'''

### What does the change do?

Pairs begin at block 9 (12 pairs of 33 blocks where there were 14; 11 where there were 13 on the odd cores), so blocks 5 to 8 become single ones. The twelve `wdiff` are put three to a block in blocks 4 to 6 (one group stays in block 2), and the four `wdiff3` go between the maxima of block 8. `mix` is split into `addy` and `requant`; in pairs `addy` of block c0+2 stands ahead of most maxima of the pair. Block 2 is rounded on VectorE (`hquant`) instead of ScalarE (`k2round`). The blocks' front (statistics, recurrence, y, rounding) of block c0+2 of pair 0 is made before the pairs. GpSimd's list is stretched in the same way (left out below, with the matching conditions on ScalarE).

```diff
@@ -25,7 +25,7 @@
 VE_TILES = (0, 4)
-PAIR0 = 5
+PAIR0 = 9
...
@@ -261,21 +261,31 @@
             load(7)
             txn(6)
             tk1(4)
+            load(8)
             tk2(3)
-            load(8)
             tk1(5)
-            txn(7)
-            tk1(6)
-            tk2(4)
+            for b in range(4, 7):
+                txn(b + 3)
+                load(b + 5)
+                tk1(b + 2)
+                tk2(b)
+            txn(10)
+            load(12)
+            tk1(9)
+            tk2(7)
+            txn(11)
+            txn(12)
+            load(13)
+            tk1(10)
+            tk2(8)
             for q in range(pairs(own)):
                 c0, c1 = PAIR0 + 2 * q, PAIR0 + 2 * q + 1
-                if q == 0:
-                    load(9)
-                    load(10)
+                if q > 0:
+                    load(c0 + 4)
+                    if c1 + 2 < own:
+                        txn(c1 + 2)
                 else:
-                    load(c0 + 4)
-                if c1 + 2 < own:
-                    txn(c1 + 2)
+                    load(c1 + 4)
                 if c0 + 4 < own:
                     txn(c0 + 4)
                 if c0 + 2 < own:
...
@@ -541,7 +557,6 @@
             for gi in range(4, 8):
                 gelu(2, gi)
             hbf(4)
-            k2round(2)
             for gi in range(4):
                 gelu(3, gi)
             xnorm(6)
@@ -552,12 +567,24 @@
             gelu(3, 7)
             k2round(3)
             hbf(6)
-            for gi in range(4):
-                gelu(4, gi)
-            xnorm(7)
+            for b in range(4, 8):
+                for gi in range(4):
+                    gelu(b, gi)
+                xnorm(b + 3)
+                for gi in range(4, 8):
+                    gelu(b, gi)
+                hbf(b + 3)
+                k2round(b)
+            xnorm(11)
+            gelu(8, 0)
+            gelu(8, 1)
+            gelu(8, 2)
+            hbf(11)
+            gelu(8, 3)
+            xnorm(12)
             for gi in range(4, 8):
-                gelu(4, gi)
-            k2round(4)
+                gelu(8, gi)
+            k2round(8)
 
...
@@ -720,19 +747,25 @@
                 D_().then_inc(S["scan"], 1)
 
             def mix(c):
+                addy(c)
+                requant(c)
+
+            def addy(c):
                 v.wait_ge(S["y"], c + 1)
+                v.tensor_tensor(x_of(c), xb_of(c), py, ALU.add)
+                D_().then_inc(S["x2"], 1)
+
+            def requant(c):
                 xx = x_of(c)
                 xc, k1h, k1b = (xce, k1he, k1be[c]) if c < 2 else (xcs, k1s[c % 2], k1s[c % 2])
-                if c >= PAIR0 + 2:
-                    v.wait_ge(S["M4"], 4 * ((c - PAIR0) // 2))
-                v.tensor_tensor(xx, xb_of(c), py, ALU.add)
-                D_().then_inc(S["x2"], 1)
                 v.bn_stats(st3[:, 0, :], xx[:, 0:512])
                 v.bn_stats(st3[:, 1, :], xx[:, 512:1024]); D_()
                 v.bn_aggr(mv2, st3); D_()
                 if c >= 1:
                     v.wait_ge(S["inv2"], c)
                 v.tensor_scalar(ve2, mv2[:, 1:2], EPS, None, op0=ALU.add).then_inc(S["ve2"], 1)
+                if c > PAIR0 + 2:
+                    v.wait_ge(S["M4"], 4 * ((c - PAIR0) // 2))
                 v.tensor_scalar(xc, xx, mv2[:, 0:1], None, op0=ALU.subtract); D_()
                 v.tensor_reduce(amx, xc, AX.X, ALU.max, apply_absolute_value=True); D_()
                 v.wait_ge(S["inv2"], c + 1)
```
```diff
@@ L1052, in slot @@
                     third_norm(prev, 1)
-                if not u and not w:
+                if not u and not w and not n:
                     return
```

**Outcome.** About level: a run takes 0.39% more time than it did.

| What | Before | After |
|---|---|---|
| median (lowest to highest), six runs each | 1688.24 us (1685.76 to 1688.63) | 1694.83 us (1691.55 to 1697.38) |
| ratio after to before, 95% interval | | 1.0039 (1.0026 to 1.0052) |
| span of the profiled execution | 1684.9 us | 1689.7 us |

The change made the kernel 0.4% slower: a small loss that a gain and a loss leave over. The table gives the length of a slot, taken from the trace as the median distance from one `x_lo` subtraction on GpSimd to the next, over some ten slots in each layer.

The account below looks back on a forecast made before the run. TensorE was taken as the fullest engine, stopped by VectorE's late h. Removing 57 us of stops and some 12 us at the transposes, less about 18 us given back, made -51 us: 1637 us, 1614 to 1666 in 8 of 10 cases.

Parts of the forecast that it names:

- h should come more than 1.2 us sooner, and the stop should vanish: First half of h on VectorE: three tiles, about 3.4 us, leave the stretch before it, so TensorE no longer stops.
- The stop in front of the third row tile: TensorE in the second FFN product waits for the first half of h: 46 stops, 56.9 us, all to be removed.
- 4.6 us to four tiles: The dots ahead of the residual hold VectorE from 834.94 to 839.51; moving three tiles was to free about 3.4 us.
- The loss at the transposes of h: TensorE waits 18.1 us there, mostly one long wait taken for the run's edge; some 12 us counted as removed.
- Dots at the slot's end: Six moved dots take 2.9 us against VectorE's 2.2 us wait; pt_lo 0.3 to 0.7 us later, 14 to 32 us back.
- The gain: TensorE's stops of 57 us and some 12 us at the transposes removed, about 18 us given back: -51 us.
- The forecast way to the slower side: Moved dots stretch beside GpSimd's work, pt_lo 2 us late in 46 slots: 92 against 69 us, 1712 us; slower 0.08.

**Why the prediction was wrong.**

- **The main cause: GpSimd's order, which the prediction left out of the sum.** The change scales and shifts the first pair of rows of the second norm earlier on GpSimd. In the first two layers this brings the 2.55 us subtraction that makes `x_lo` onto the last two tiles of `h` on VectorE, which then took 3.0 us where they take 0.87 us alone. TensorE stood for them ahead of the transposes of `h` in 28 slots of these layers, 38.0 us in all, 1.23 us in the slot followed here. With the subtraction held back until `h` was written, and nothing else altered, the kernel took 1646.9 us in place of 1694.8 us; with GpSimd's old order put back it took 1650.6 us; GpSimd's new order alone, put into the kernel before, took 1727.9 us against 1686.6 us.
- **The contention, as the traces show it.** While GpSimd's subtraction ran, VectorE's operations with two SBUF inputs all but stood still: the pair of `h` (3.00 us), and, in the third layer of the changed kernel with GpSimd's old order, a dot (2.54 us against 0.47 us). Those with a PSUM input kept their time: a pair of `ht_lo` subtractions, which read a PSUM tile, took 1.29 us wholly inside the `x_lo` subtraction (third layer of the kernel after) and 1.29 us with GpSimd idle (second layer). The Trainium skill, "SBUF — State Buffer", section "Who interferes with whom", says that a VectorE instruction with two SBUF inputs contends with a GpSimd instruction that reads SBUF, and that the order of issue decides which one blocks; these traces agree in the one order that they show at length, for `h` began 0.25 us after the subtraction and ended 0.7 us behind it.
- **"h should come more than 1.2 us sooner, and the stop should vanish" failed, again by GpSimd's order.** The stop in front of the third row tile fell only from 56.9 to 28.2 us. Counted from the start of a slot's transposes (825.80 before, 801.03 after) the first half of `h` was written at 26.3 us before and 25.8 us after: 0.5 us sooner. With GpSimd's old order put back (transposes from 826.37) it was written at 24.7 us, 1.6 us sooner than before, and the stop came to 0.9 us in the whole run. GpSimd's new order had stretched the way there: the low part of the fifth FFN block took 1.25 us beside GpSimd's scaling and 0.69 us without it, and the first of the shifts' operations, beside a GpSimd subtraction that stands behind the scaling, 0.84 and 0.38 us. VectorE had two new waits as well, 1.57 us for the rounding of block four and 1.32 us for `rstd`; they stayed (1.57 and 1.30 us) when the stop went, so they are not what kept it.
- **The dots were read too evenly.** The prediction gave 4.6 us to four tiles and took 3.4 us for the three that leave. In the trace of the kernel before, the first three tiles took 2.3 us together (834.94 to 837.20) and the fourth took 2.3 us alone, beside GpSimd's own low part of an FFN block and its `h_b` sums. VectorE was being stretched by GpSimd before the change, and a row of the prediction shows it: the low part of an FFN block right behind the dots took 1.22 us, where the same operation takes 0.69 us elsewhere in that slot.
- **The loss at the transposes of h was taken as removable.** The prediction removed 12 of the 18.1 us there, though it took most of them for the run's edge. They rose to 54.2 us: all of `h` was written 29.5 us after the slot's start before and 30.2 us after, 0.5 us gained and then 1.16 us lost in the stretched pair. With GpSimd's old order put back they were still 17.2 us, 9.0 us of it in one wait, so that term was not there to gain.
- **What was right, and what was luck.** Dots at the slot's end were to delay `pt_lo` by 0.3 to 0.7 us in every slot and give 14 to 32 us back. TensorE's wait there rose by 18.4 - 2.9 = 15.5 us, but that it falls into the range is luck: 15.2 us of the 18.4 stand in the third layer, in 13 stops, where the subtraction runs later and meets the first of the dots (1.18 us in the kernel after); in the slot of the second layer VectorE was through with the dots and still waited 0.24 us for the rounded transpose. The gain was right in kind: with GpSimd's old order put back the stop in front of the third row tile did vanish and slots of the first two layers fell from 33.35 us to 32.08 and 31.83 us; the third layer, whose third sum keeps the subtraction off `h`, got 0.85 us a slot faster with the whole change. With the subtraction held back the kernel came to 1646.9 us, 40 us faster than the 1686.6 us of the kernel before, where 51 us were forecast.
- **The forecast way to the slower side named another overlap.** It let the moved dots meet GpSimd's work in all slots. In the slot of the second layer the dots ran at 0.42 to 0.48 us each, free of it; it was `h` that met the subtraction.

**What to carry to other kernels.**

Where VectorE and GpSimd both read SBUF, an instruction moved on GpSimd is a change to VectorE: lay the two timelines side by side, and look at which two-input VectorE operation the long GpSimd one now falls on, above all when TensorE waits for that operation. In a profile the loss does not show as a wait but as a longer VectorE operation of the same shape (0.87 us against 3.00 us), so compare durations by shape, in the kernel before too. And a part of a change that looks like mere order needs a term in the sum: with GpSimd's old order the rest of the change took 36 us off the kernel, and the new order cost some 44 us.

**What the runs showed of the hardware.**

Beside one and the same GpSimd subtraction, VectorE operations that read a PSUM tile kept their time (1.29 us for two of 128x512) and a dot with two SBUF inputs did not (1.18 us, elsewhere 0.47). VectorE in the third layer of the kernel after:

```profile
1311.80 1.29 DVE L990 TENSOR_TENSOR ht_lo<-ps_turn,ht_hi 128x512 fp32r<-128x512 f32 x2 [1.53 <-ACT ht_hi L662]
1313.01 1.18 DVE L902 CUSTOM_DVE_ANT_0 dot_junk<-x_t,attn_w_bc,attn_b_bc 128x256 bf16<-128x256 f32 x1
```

'''

TASK: Of the lines above, extract only those from the line with "than it did." to the line with "1689.7 us |", both included, exactly as written.

ANSWER BOX:
**Outcome.** About level: a run takes 0.39% more time than it did.

| What | Before | After |
|---|---|---|
| median (lowest to highest), six runs each | 1688.24 us (1685.76 to 1688.63) | 1694.83 us (1691.55 to 1697.38) |
| ratio after to before, 95% interval | | 1.0039 (1.0026 to 1.0052) |
| span of the profiled execution | 1684.9 us | 1689.7 us |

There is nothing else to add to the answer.